それは、あまりにも突然だった。

「俺さ、来週引っ越すんだよね」

「……は?」

親友の(はるか)の口から出た言葉に俺、小日向碧(こひなたあおい)は動揺を隠せず、驚きの声が洩れた。
いや……嘘だろ?
何が何でも来週って急すぎねえか?心の中で声にならない思いが頭の中でいくつも巡る。
俺と遥は中学1年の時に同じクラスになったのがきっかけで話すようになり、二年が経った今では大親友になっていた。俺たちはいつもセットで周りからは“アオハル”とコンビのような愛称で呼ばれているくらい仲が良く、今日だって放課後いつものように二人で学校の近くのコンビニで適当にお菓子を買ってその足で俺の家でゲームをしていた。そんな日常がこれからも当たり前に続くと思っていた。だけど、今の一言で俺の安易な考えは一瞬にして崩れ去った。

「言うの遅くなって悪かったな」

少しだけ申し訳なさそうな表情を浮かべながら遥は言った。

「いや……突然すぎるだろ。つーか、なんでこんな時期に?」

今は12月。こんな時期に転校なんてありえるのか?
俺たちはあと数ヶ月後に受験を控えていて、高校だって同じところに行こうって言っていたくらいなのに。
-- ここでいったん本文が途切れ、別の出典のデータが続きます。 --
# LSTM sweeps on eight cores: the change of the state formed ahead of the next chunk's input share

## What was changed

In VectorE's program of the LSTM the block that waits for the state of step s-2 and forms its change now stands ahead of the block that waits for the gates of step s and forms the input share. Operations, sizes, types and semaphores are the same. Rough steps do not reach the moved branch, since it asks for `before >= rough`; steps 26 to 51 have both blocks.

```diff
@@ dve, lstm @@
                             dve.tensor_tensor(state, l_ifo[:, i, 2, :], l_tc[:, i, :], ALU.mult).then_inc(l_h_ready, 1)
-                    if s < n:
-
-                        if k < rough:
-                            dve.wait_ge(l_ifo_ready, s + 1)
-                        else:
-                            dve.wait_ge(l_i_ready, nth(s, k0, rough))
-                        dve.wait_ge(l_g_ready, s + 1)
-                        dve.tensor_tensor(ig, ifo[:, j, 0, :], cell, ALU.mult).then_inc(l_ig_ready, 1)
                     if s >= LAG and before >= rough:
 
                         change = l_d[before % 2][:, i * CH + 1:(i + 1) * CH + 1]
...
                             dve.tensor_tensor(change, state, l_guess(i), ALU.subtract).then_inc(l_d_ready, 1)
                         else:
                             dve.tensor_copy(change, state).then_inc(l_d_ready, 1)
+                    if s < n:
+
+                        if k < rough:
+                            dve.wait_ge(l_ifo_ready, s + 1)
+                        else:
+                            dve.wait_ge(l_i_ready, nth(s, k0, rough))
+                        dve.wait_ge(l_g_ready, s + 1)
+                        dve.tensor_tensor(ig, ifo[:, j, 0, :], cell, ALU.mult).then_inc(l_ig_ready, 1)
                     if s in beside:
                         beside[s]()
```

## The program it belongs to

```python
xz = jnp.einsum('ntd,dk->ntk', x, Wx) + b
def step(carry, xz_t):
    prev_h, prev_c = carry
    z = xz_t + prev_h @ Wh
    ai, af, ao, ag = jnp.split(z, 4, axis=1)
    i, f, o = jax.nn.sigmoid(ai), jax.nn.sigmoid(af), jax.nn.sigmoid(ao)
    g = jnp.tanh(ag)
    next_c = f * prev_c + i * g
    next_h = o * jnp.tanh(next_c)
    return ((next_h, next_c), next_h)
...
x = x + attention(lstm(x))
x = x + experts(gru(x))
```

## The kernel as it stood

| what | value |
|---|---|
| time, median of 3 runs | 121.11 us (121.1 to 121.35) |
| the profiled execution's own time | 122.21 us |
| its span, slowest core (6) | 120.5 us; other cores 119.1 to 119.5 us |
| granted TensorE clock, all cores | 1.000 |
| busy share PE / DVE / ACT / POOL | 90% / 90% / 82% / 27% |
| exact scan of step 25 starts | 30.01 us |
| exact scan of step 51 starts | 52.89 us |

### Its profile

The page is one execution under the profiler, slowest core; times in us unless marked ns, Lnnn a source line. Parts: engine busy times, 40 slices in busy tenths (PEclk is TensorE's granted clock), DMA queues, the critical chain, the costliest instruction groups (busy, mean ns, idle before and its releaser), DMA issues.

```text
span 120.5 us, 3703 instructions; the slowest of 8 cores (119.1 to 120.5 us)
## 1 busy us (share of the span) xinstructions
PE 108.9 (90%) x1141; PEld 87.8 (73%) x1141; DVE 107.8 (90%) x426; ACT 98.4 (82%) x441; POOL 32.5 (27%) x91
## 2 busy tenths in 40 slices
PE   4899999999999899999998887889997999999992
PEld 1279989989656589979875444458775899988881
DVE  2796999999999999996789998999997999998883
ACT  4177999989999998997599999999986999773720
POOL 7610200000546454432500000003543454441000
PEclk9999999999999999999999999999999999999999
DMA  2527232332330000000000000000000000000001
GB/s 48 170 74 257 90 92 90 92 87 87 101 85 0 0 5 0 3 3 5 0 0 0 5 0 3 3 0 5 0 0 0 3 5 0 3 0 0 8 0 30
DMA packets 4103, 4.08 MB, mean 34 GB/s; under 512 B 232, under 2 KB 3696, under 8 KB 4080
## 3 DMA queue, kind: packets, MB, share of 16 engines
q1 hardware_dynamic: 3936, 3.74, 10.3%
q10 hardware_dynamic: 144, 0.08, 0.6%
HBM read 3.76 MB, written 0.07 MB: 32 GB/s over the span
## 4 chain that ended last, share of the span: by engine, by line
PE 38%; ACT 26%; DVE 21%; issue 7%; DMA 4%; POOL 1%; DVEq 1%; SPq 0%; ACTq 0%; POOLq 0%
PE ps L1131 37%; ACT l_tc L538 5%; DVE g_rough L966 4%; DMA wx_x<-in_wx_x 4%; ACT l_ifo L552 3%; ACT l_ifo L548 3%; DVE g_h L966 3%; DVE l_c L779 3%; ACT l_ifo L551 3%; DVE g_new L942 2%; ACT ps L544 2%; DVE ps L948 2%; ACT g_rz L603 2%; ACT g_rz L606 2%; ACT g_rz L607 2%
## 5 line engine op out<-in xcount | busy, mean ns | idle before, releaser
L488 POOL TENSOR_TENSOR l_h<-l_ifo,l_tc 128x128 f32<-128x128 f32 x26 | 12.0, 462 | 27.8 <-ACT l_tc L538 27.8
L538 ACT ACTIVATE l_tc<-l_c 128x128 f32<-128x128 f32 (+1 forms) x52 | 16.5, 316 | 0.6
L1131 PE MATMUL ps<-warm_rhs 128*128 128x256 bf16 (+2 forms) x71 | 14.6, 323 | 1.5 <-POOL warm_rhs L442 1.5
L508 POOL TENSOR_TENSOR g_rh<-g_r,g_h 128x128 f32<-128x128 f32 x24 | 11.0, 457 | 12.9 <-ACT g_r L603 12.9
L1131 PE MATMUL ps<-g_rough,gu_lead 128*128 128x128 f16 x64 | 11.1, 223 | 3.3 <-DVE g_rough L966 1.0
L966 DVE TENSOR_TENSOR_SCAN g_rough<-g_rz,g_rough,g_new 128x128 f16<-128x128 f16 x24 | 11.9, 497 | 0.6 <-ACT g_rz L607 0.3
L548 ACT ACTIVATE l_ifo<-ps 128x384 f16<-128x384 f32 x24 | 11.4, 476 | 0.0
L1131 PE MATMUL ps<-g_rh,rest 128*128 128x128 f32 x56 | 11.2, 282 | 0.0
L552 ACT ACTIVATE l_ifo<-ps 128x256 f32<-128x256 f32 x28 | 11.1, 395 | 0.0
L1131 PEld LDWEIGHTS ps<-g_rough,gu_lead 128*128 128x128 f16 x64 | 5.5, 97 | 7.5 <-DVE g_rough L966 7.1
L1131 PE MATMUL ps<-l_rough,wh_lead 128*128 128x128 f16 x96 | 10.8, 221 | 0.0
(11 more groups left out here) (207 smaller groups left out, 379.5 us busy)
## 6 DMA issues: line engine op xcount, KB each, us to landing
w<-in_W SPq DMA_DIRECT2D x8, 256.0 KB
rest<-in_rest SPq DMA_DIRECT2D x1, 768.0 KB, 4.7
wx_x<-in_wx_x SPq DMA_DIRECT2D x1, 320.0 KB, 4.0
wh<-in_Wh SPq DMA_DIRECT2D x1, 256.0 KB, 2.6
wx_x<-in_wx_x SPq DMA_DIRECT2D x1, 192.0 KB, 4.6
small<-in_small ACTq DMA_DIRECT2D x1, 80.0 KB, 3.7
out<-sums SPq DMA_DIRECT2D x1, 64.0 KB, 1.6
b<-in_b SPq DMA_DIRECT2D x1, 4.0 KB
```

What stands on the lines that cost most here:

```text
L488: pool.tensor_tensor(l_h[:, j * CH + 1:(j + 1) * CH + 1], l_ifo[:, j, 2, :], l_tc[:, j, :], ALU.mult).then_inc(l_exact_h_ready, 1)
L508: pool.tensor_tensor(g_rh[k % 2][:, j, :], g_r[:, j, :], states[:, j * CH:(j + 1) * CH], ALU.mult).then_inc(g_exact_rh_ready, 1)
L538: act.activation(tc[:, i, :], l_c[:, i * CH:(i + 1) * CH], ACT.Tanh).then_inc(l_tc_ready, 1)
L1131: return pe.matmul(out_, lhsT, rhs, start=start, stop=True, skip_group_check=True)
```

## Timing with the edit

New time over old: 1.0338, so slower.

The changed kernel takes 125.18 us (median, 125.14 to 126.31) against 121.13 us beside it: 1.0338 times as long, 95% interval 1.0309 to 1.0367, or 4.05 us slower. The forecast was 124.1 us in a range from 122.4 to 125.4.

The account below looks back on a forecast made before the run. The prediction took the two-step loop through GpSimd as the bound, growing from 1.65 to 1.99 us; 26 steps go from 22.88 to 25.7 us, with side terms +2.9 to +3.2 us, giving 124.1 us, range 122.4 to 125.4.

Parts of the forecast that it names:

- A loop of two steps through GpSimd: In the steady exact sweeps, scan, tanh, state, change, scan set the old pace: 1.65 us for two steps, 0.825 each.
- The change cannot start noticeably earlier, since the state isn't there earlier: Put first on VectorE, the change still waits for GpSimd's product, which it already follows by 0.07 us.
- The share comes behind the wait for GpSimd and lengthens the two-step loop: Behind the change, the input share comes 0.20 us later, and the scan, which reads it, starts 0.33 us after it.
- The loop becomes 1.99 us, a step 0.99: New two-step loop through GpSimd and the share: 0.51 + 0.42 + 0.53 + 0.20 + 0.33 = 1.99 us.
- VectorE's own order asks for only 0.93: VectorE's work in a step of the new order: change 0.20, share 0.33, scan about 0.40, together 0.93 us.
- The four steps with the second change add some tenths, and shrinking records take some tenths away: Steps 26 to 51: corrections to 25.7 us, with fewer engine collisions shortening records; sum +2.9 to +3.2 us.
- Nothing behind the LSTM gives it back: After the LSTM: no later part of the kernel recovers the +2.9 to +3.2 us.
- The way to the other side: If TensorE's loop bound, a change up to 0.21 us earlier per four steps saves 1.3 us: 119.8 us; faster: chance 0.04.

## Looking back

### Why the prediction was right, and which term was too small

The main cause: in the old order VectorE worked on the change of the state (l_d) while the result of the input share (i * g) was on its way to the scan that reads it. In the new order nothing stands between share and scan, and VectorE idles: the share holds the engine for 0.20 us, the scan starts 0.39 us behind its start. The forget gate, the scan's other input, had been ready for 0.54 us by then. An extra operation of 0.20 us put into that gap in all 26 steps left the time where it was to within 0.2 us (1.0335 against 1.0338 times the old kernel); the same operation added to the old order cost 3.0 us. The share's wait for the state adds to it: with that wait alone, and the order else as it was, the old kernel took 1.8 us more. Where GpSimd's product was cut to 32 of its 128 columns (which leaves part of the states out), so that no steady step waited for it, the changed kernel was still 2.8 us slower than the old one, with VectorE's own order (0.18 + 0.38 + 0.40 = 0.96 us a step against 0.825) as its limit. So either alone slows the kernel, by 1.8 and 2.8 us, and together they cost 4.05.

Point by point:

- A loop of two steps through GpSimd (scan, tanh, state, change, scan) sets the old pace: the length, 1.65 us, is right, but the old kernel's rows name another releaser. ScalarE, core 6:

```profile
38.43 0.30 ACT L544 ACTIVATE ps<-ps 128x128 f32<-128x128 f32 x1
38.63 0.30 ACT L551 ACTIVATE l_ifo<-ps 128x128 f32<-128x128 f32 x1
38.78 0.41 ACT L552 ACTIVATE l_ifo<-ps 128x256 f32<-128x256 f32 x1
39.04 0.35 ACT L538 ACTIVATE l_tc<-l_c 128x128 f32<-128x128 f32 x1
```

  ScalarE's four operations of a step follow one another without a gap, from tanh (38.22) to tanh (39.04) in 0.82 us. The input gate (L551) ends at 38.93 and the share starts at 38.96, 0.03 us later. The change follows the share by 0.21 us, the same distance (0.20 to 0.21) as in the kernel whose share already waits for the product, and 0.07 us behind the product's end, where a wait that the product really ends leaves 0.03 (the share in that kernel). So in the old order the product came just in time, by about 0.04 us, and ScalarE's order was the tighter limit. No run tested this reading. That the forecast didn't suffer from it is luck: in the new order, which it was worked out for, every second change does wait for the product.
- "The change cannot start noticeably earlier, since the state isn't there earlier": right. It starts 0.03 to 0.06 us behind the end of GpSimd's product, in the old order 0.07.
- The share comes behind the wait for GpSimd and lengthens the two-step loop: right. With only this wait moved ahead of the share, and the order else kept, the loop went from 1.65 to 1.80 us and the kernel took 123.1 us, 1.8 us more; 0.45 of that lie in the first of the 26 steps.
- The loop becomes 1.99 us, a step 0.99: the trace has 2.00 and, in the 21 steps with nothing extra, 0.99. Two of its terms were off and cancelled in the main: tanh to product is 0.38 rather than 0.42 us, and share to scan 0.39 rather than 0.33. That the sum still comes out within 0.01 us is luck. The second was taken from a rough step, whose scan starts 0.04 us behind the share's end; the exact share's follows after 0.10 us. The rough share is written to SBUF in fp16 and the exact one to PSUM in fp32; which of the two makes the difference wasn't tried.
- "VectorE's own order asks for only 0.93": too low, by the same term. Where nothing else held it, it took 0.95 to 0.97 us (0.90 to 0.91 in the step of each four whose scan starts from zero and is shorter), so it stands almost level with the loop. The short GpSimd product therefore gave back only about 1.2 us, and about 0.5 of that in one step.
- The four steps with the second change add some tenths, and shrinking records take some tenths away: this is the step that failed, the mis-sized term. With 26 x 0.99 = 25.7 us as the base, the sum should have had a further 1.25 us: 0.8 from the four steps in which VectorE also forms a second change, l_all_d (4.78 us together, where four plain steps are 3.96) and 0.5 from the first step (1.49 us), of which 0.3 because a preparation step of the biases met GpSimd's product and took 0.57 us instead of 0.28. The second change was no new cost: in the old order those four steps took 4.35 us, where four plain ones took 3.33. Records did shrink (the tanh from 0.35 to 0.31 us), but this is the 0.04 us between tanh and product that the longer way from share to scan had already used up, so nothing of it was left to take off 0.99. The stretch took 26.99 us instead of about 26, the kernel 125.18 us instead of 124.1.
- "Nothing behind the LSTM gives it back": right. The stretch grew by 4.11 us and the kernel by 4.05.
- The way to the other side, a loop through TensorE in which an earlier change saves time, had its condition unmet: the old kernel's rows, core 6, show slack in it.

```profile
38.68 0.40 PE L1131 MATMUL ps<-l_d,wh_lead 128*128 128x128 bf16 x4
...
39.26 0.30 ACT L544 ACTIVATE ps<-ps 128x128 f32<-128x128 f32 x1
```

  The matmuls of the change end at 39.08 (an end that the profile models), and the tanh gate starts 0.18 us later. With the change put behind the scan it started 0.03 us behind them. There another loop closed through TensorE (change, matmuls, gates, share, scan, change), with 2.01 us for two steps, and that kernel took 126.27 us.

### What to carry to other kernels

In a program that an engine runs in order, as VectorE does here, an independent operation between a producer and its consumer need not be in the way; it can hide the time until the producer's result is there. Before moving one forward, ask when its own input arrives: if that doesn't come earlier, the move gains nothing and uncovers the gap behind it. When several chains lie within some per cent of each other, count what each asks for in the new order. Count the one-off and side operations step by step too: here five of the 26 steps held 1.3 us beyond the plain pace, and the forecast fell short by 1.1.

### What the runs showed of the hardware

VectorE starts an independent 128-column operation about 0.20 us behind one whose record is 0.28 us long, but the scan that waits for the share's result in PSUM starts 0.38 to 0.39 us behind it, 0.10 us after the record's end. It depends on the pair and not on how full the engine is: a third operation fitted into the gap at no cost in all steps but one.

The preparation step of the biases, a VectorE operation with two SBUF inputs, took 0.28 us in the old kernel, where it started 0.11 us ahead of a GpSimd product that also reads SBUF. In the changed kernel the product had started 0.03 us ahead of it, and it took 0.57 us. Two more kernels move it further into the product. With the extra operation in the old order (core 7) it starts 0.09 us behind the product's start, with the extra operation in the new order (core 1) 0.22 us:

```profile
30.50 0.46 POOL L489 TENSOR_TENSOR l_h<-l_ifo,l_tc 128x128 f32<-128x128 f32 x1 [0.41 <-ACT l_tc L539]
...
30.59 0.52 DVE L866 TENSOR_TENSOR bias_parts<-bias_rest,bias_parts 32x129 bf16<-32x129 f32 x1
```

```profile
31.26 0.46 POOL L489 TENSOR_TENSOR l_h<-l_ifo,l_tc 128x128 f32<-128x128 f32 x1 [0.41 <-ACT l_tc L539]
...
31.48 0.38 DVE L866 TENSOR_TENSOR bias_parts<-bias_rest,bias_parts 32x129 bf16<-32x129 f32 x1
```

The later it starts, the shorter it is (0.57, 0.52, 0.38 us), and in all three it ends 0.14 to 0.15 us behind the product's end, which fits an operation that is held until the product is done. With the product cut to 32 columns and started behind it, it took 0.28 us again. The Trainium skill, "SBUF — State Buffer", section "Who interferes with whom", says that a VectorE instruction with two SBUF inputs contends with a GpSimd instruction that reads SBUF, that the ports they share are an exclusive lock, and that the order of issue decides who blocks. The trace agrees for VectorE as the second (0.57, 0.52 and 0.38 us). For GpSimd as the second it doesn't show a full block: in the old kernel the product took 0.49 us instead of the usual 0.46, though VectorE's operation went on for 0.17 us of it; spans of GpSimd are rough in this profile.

「急に親の転勤が決まってさー、ほんと勘弁してほしいわ」

なんて、笑いながら不自然なくらい明るい声で言う遥の目には薄く涙の膜が張っており、俺はそれに気づかないフリをした。
そうだよな。俺なんかよりも地元から離れないといけない遥の方が辛いに決まっている。親の転勤なら仕方ない。俺たちは大人についていくことしかできないのだから。

「そっか。んで、どこに引っ越すんだよ」

「隣町」

「隣町なら同じ高校行けるんじゃね?」

高校が一緒になれば、少しの間だけ辛抱したら俺らはまた元に戻れるじゃん。俺の遥の学力は少し差があるけど、俺が偏差値を下げればいいだけの話だし。

「どうだろ。まあ、とにかく頑張るわ」

だけど、確定的な言葉は口にはせずに曖昧にして笑った遥。

「おー、頑張ろうな」

はぐらかされたか?と疑問に思いつつも俺は特に気にすることもなくスマホへと視線を落とした。
しばらくの沈黙の後、隣から呆れたような声が聞こえてきた。

「お前ほんと謎解きゲーム好きだよな」

「うん」

俺はスマホで謎を解くアプリをダウンロードしていて、暇さえあればずっとそれをプレイしている。遥は敵を倒していくようなゲームをしているから俺たちは一緒にいても対戦などはしたりしない。単純に居心地がいいからいつも一緒にいるのだ。